Nearly a third of Hong Kong’s beef comes from suppliers linked to deforested areas of Amazon rainforest, Greenpeace study shows
- Environmental group calls on supermarkets to stop selling beef from Brazilian meat-packers they say buy indirectly from ranches that have razed forest
- Hong Kong and mainland China are two top markets for beef from Brazil, where pace of deforestation has quickened under President Jair Bolsonaro

Hong Kong’s supermarkets and businesses should stop selling imported beef from Brazilian ranches located in deforested areas of the Amazon rainforest, an environmental NGO has said after finding meat produced by companies linked to such sources being sold in the city.
A Greenpeace survey in August found imported frozen beef from Marfrig, JBS and Minerva Foods, three meat-packers that account for nearly half of the cattle slaughtered in Brazil’s Amazon areas, being sold in at least one major supermarket chain in Hong Kong.

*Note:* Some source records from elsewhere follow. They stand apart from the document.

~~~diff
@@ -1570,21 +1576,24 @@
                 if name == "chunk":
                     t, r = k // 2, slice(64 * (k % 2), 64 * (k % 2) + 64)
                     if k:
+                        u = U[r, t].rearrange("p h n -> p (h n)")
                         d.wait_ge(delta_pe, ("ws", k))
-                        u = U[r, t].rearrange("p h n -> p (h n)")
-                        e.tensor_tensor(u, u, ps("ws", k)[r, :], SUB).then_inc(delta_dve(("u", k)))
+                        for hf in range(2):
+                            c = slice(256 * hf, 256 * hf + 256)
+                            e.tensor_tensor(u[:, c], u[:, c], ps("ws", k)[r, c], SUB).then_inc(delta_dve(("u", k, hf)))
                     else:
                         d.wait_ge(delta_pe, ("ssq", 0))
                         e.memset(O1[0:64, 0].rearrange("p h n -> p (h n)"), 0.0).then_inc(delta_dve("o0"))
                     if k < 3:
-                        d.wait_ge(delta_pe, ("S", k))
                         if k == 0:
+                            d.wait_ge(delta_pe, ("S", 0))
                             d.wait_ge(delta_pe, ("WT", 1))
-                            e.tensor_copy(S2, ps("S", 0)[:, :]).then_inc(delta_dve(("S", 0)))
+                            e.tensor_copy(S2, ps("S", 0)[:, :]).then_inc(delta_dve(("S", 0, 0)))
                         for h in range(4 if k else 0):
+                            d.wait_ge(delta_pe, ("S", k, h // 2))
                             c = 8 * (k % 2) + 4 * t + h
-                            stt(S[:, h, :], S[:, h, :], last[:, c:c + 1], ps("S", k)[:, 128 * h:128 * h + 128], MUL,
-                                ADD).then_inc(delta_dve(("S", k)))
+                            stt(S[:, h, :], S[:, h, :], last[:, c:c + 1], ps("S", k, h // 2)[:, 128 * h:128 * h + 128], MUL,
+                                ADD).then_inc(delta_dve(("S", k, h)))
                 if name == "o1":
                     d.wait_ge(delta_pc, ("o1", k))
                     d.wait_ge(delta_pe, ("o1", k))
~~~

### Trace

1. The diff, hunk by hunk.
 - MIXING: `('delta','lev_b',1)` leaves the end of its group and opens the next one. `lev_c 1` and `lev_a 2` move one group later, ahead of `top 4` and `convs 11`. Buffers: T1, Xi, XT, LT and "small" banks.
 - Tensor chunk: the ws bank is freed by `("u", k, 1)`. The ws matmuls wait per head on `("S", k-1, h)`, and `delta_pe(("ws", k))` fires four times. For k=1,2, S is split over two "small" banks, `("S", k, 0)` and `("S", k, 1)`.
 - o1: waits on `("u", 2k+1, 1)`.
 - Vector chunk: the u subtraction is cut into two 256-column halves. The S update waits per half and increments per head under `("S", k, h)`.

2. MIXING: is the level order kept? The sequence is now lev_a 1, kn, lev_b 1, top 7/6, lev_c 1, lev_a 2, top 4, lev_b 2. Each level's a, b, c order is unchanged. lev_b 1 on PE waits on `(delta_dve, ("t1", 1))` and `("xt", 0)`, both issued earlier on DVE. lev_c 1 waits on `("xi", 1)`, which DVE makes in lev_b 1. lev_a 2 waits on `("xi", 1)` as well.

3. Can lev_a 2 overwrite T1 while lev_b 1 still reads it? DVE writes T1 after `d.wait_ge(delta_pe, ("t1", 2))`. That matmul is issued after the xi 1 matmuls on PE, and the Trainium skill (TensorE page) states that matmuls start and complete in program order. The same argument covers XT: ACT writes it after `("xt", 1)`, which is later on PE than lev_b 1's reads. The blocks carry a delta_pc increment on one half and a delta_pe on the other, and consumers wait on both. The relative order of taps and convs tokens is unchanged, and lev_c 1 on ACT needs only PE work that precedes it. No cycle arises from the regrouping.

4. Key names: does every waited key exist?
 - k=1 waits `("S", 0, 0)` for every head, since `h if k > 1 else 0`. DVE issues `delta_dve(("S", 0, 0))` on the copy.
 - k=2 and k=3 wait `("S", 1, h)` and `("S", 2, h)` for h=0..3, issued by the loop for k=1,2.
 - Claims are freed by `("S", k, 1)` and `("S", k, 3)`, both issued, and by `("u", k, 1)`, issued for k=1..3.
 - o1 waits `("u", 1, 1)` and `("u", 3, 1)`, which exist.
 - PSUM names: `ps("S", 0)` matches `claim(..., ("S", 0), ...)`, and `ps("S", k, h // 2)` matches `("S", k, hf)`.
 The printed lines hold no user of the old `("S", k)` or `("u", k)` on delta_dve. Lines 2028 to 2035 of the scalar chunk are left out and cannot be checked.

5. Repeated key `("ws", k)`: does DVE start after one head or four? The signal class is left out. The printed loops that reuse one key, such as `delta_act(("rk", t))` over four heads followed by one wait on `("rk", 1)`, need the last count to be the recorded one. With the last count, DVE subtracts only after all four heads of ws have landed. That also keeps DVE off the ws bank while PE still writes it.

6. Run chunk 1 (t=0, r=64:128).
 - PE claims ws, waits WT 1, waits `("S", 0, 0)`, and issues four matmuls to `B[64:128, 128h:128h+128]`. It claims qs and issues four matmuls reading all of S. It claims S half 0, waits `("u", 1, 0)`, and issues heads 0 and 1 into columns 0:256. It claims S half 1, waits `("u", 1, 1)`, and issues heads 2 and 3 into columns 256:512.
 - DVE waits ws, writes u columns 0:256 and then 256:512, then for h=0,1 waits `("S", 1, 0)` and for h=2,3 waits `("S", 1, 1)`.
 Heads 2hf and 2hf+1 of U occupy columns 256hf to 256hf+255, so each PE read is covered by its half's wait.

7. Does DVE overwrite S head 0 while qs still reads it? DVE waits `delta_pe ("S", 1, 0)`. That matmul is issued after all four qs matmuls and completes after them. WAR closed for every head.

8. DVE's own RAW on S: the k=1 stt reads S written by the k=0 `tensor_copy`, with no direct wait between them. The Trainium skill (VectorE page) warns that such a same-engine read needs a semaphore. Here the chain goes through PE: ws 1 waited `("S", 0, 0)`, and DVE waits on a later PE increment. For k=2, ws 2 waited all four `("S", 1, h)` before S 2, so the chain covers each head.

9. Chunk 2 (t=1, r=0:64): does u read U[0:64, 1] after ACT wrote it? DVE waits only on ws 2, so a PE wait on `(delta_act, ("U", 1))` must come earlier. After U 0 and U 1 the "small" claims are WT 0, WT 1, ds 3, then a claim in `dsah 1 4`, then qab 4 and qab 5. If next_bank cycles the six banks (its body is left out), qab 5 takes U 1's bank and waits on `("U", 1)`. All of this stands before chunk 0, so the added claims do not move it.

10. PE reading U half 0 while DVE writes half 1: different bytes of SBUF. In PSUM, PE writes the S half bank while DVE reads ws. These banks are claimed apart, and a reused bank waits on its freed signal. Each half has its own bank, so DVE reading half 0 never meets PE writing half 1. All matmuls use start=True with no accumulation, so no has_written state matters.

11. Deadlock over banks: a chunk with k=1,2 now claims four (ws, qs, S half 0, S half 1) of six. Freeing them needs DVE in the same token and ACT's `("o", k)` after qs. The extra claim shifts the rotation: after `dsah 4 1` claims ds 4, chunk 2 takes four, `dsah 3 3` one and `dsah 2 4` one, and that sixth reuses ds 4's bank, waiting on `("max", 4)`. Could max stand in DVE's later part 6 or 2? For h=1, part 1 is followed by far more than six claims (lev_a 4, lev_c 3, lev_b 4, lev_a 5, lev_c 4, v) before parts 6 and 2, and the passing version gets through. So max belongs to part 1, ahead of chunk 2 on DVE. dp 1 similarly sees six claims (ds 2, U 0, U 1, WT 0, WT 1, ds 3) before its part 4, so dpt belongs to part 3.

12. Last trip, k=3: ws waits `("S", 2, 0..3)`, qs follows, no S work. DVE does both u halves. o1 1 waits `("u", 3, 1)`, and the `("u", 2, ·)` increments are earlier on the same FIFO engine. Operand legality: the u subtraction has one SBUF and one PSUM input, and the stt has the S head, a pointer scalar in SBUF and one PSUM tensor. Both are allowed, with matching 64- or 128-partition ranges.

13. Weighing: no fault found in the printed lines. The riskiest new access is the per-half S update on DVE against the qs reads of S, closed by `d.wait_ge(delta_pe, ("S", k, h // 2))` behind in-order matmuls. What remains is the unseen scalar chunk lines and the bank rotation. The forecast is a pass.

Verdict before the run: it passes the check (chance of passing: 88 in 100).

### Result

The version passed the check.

JBS is the largest meat-processing company in the world.
“Some of the supply chains are like ‘beef laundering’. The smaller ranchers that farm on destroyed Amazon forest land sell to other ranchers, who then sell to larger farms, before it ends up with consumers,” said Frances Yeung Hoi-shan, a senior campaigner at Greenpeace.

“This means beef from ranches on destroyed forest land is mixed in with beef from other farms that are not on deforested areas,” she said, meaning it was hard to guarantee repackaged meat at other supermarkets did not come from unethical producers that burn down forests to clear land for farming.
Brazil is the world’s largest exporter of beef, and Hong Kong and mainland China are its top two destinations, according to the US Department of Agriculture.